The free energy variance is given by
\[\begin{align} \text{Var}[\Delta A]=& \frac{1}{\lambda_{\max}} - \frac{1}{N_0} - \frac{1}{N_1} \\ =& \left(\int \frac{N_0N_1\rho_0\rho_1 d\mathbf q }{N_0\rho_0 + N_1\rho_1} \right)^{-1} - \frac{N_0 + N_1}{N_0N_1} \end{align}\]where \(\rho_i\equiv \exp(-U_i)/Q_i\) is the probability density of the configuration space point. Since \(\text{Var}[\Delta A]\) is monotonically decreasing in both \(N_0\) and \(N_1\), there must be some \(\bar N\) lying between them, making
\[\text{Var}[\Delta A]= \frac{2}{\bar N}\left(\frac{1}{\int \frac{\rho_0\rho_1}{\rho_0 + \rho_1} d\mathbf q} -1\right)\]Note that the harmonic mean in the integration is a measure of overlap between the two probability distributions.

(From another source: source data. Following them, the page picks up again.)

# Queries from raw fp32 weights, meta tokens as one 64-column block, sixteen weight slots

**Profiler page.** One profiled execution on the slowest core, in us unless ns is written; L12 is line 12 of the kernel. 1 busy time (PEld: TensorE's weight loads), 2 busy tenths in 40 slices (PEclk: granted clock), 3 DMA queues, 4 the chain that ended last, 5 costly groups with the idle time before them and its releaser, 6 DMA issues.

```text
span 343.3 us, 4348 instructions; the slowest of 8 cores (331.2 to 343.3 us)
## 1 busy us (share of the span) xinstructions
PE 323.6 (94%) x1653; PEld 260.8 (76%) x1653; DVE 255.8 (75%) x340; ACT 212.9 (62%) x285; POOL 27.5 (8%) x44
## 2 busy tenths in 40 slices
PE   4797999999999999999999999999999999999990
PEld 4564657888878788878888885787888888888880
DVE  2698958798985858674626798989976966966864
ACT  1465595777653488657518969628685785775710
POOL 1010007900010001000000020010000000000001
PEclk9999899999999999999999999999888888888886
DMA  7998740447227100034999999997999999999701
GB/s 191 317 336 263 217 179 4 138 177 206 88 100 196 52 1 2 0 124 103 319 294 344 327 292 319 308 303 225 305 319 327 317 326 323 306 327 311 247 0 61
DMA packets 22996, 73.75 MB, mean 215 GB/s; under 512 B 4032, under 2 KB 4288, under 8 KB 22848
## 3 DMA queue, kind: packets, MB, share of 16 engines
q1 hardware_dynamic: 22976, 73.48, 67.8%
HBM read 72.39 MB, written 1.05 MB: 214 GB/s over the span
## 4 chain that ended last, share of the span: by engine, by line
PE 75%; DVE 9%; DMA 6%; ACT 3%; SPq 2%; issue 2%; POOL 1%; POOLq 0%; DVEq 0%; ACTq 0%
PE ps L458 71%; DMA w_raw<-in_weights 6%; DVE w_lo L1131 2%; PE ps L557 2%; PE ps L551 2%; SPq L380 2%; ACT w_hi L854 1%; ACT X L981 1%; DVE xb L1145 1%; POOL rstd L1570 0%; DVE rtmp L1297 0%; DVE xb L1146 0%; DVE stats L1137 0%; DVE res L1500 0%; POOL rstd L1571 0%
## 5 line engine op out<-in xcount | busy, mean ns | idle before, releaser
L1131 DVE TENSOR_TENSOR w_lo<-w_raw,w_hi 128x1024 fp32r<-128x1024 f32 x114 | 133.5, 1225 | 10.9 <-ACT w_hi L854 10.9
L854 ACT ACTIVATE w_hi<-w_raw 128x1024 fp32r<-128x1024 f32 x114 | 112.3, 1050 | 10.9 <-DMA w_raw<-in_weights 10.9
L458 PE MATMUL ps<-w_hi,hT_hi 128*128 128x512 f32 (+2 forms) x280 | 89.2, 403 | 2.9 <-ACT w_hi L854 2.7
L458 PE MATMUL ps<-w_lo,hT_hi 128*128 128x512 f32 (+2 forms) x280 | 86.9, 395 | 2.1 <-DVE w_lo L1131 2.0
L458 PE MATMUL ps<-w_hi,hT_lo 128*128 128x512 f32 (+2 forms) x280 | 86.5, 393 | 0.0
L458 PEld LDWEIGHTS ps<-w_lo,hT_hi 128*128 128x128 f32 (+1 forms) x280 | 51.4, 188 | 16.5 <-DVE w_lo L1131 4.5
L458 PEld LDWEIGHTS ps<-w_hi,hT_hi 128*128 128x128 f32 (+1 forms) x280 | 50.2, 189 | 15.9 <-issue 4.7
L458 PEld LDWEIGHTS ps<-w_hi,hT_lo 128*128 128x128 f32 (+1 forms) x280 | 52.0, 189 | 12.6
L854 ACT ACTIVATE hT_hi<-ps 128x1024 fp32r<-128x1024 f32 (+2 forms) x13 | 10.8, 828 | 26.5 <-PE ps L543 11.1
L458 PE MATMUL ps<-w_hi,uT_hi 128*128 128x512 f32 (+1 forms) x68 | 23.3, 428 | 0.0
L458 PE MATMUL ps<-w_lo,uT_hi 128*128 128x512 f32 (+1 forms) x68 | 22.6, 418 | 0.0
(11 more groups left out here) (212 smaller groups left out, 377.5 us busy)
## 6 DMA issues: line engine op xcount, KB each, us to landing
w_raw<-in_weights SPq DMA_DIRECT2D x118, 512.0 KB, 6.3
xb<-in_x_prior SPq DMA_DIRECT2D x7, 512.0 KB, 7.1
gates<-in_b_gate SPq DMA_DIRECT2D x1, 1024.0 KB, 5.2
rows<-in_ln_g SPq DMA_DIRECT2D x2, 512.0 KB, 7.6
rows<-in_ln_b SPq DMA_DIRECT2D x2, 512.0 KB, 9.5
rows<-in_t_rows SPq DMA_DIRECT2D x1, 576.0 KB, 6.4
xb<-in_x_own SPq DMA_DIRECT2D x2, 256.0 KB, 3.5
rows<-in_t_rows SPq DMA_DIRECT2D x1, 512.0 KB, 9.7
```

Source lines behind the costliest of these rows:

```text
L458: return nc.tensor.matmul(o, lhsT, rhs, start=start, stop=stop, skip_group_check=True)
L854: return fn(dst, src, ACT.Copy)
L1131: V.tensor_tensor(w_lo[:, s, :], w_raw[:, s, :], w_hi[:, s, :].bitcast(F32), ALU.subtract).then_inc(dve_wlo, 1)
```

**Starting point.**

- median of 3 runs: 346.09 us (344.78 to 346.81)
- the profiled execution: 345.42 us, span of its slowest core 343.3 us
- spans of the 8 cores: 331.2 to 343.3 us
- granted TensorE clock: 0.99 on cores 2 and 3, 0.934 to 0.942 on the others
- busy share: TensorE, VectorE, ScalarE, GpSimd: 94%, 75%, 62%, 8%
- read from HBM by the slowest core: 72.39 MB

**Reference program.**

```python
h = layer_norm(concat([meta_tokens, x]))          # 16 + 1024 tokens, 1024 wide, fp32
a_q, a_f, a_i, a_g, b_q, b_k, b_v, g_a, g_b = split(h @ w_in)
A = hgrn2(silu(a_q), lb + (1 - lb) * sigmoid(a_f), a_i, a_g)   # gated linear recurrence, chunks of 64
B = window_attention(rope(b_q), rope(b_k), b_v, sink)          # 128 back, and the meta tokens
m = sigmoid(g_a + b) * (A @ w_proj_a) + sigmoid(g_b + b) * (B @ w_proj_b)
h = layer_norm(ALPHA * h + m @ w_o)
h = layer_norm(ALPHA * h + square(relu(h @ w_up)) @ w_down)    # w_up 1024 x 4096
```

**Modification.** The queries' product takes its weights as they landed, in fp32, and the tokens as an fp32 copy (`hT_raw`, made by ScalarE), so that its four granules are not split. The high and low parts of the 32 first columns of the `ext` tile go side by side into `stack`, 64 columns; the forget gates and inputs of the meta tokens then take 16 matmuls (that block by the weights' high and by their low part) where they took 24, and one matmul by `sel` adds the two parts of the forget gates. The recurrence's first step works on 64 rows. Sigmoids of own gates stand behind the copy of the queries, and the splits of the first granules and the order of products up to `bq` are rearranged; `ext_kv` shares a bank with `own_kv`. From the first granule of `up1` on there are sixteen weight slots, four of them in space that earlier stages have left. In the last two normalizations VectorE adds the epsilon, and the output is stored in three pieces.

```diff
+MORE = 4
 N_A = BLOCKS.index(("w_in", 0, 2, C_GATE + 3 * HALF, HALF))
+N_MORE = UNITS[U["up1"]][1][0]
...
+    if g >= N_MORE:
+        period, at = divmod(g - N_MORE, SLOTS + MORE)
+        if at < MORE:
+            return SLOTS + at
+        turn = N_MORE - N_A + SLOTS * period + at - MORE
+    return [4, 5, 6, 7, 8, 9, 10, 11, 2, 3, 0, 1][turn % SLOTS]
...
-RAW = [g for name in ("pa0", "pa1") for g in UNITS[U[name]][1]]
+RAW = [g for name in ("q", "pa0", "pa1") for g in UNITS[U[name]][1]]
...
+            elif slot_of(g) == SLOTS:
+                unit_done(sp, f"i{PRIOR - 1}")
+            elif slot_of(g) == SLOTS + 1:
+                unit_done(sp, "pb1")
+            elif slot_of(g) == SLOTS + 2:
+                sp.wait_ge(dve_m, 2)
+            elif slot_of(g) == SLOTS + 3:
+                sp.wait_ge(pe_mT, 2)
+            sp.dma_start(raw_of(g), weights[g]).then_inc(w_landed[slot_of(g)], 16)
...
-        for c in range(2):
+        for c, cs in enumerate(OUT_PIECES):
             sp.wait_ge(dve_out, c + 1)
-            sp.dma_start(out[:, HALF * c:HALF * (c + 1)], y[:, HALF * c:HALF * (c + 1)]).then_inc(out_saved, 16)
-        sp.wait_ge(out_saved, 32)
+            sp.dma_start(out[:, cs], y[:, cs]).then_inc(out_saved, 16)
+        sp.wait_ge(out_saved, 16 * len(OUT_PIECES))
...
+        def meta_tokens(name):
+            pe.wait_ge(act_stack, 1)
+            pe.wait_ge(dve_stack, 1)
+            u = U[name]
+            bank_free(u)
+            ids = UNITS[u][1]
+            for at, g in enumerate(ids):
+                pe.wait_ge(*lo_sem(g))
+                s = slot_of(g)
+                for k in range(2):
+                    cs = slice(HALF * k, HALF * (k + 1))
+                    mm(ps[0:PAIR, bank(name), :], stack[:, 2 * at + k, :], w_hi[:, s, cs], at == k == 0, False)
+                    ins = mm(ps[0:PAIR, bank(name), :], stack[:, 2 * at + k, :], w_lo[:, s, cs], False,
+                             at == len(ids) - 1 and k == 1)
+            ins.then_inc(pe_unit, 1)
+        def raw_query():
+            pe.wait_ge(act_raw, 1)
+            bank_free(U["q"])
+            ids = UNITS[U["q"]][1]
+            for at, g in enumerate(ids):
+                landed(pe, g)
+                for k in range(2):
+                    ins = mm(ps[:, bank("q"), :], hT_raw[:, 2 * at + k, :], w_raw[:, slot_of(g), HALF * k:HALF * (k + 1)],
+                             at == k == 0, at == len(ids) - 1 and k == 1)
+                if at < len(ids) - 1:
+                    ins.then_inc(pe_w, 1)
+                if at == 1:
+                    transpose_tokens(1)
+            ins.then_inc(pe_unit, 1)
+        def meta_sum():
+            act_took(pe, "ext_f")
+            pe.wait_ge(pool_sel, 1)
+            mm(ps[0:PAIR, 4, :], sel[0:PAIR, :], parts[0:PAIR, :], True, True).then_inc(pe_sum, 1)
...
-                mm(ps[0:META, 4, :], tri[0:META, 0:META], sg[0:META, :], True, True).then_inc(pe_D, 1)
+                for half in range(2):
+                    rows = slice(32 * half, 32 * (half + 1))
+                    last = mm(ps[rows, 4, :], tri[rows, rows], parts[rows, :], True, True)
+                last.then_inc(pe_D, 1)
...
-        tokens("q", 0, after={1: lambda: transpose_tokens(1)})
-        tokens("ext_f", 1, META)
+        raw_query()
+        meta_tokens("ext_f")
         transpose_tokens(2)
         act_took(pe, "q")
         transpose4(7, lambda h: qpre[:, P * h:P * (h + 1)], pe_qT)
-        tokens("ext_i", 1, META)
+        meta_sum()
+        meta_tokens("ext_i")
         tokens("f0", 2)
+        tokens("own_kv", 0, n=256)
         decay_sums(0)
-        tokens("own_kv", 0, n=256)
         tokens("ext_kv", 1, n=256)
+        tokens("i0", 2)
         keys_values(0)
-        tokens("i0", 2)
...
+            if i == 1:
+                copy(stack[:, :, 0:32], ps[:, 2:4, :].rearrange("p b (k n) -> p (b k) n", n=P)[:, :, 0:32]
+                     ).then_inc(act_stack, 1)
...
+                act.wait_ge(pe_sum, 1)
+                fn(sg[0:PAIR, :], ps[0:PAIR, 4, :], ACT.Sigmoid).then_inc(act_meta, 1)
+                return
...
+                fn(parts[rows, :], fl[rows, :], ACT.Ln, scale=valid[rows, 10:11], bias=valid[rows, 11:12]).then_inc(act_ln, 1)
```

Thus this equation has the geometric meaning that the variance in the free energy difference estimation is inversely related to the overlap between the two ensemble’s probability distributions in configuration space.
acceptance ratio
Finally I will explain why this method is called acceptance ratio. If we define
\[\begin{align} M(U_0-U_1)&\equiv W e^{-U_0}\\ M(U_1-U_0)&\equiv We^{-U_1} \end{align}\]then we have
\[\frac{M(x)}{M(-x)} = e^{-x}\]which is the detailed balance condition for state transitions. In other words, with any arbitrary choice of weight function \(W(\mathbf q)\), the function \(M(x)\) can be interpreted as the acceptance probability for Monte Carlo trial move of switching the potential function forms. For example, if we let \(W(\mathbf q)=\exp(\min\{U_0, U_1\})\), \(M(x)\) takes the exact form of Metropolis function.
Thus the BAR method tells us that the partition function ratio (thus the free energy difference) is equal to the Monte Carlo acceptance ratio. It is essentially a detailed balance equation between two ensembles, somewhat similar to the one used in grand-canonical systems.
summary
Here I have reviewed the major results of the BAR method, which is a minimum variance estimator for free energy difference given two ensembles. Again I strongly recommend reading the original paper, which talks about many more topics than what I covered here. For example, Dr. Bennett also pointed out the limitation of the BAR method and its potential remedy when the probability distributions of the two ensembles don’t overlap.